The shell does not need adventure-specific code for any of these. It needs a
generic command tree, longest-prefix matching, value parsers, and completion
hooks. The same mechanism can describe shell commands such as `spawn`, `wait`,
`login`, and `caps`, even if the implementations remain inside the shell for
now.

Subcommand nesting is also a better fit for GUI/web sessions than raw `StdIO`.
A terminal host can render `chat join` as a command palette entry, offer room
completions for `go`, or show buttons for zero-argument commands such as
`look`, all from the same metadata.

## Adventure Shape

The adventure command session should own only the caps it needs:

```text
adventure       Adventure or Endpoint client cap
chat            Chat or Endpoint client cap
session         optional UserSession metadata cap
```

It should expose a dynamic surface derived from current player state:

- `look`
- `go <direction>` with room-specific direction completions
- `take <item>` with visible item completions
- `drop <item>` with inventory completions
- `inventory`
- `say <text...>` with `restOfLine=true`
- `chat join <channel>`
- `chat who`
- `quit`

The shell or terminal host parses those forms. The adventure command session
turns the resulting invocation into typed `Adventure` and `Chat` calls. The
adventure service still validates the session-bound caller identity, room,
exits, items, and chat channel authority.
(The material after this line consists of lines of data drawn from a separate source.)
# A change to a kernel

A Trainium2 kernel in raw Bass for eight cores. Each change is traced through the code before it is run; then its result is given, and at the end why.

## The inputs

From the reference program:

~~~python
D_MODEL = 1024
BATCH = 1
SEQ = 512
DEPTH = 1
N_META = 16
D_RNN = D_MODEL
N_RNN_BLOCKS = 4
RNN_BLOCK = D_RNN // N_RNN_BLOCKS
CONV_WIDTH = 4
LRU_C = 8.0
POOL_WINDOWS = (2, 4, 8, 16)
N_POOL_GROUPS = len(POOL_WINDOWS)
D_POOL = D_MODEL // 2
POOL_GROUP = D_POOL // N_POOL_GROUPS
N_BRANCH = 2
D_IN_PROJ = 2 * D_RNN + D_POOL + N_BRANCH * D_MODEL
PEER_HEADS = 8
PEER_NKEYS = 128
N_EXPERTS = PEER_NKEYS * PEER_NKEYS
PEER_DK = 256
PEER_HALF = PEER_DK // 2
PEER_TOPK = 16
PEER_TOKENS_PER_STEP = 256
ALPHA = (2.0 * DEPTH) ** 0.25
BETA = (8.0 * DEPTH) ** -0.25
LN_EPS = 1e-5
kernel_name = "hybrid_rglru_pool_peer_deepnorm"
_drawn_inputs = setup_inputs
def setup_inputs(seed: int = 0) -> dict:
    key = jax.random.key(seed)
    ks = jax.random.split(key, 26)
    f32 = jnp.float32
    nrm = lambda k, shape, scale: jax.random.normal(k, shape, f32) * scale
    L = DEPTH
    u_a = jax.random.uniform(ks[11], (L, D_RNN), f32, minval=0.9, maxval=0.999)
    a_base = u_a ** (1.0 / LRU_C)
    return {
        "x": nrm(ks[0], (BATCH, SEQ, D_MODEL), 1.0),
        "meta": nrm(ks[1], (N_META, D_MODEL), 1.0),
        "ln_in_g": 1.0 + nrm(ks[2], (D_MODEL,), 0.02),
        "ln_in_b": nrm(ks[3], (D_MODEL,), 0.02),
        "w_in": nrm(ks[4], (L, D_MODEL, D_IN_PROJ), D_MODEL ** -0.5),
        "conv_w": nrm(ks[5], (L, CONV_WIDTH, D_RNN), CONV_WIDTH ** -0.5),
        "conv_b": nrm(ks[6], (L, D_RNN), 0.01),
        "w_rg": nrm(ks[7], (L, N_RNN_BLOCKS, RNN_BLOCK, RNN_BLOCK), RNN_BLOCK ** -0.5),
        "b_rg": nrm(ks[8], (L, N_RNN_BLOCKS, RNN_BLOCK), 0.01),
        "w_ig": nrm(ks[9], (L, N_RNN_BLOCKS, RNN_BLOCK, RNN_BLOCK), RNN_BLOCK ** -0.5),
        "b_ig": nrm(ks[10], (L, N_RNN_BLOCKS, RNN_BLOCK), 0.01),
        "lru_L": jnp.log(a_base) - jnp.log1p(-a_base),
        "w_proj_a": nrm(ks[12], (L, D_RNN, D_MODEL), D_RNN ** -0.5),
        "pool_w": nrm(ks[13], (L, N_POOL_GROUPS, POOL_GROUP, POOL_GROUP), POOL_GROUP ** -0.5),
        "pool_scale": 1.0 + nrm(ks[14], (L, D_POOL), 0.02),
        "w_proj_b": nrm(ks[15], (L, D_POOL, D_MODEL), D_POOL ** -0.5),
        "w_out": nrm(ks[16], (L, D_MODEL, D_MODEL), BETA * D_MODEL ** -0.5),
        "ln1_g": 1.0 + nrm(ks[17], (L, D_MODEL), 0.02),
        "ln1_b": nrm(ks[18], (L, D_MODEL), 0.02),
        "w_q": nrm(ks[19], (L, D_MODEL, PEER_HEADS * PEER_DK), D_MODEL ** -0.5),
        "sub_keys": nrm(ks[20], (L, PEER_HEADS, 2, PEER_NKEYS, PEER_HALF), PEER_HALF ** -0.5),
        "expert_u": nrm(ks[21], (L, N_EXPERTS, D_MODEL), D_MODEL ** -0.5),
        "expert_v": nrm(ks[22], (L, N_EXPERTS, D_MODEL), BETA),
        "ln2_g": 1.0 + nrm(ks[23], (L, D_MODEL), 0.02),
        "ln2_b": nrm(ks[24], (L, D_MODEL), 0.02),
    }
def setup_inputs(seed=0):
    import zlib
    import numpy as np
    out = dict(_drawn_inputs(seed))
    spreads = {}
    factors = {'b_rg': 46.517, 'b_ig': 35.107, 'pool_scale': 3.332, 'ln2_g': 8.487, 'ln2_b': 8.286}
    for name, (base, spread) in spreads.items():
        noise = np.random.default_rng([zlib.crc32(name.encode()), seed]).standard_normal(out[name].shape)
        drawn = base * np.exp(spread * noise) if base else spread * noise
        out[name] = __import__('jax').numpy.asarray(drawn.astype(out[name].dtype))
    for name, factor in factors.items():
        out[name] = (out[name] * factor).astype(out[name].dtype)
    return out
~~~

Dynamic completions are convenience,
not authority.

This is the balance capOS wants: generic shell integration, app-owned command
metadata, typed service calls, and no application-specific shell builtins.

## Role of StdIO

`StdIO` remains useful, but it should be demoted to a transport and
compatibility interface:

- output streams for simple textual programs,
- test harnesses that script input and check transcript output,
- POSIX personality descriptor emulation,
- applications whose real protocol is text.

For capOS-native interactive applications, `StdIO.read()` should not be the
primary command interface. A command session can still emit render events that
the shell forwards to a terminal host, and a compatibility adapter can expose
the same session as text when necessary.

## Terminal Host Separation

The shell should not permanently own the terminal implementation. A separate
terminal host process gives the system one shell that can be reused across
different front ends:

- local UART host for QEMU and early hardware,
- web host for browser terminal sessions,
- GUI host for a desktop pane or command palette,
- test host for smoke scripts.

Each host owns a terminal entity and grants a foreground `TerminalSession` or
equivalent view to the shell. The shell runs command sessions and returns
render/update events. The host decides how to display them.
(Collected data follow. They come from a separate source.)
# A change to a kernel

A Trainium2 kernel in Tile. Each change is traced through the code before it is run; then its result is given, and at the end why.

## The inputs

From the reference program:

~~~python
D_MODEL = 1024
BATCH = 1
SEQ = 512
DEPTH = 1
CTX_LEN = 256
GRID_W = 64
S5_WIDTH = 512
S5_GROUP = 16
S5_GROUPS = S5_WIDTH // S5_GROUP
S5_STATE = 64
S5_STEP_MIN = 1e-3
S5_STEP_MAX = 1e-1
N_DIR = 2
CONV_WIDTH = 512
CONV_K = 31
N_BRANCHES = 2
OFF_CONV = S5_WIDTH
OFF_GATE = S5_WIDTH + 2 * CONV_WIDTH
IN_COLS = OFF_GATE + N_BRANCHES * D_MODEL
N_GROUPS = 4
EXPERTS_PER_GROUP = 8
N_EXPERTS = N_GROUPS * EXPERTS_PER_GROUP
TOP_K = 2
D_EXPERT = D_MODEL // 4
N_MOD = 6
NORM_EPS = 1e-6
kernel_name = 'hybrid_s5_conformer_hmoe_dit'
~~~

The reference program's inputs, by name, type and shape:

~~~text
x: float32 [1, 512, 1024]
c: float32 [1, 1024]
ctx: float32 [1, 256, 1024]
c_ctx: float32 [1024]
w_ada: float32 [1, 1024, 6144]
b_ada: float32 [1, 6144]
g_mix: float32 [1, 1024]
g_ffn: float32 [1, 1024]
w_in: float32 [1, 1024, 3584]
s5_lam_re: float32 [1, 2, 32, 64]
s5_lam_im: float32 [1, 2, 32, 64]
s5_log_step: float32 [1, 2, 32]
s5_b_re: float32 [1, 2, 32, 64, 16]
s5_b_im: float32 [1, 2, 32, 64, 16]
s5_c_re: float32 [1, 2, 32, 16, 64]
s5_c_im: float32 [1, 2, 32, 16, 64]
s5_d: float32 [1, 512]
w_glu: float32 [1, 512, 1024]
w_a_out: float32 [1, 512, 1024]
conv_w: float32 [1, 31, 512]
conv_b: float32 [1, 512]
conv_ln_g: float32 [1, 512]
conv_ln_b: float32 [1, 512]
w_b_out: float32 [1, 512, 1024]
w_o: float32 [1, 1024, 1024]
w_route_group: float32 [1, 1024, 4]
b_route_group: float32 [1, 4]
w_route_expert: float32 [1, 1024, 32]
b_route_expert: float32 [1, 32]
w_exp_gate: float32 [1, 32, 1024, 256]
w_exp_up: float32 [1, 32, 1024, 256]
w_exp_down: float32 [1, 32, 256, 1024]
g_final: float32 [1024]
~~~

This also avoids a future false choice between "shell owns the terminal" and
"child process receives the terminal." The terminal entity can support a
foreground lease, shell-mediated command sessions, and later split panes or GUI
widgets without making every child process a terminal driver.

## Migration Plan

1. Land the current shell-spawned `StdIO` clients as an explicit prototype:
   no app-specific shell builtins, no terminal-cap delegation to children, and
   `run` available for blocking command execution.
2. Add focused QEMU smokes for chat and adventure against that prototype so
   the resident service, exact grants, wait path, and terminal bridge have a
   stable regression target.
3. Add a userspace `CommandSession` DTO/protocol in the shared demo/runtime
   layer, carried over ordinary `Endpoint` until a manifest-visible interface
   is worth committing.
4. Teach `capos-shell` a generic command-surface parser and command-provider
   registry. Do not add `chat`, `play adventure`, `go`, `take`, or similar
   application verbs as hardcoded shell matches.
5. Move adventure command parsing out of `demos/adventure-client/` and into
   command descriptors plus typed `Adventure`/`Chat` invocations.
6. Split terminal hosting from the shell when the local UART path needs to
   support a second front end or when the web terminal work starts. Until then,
   keep the current terminal implementation constrained to the `TerminalSession`
   boundary so the split is mechanical.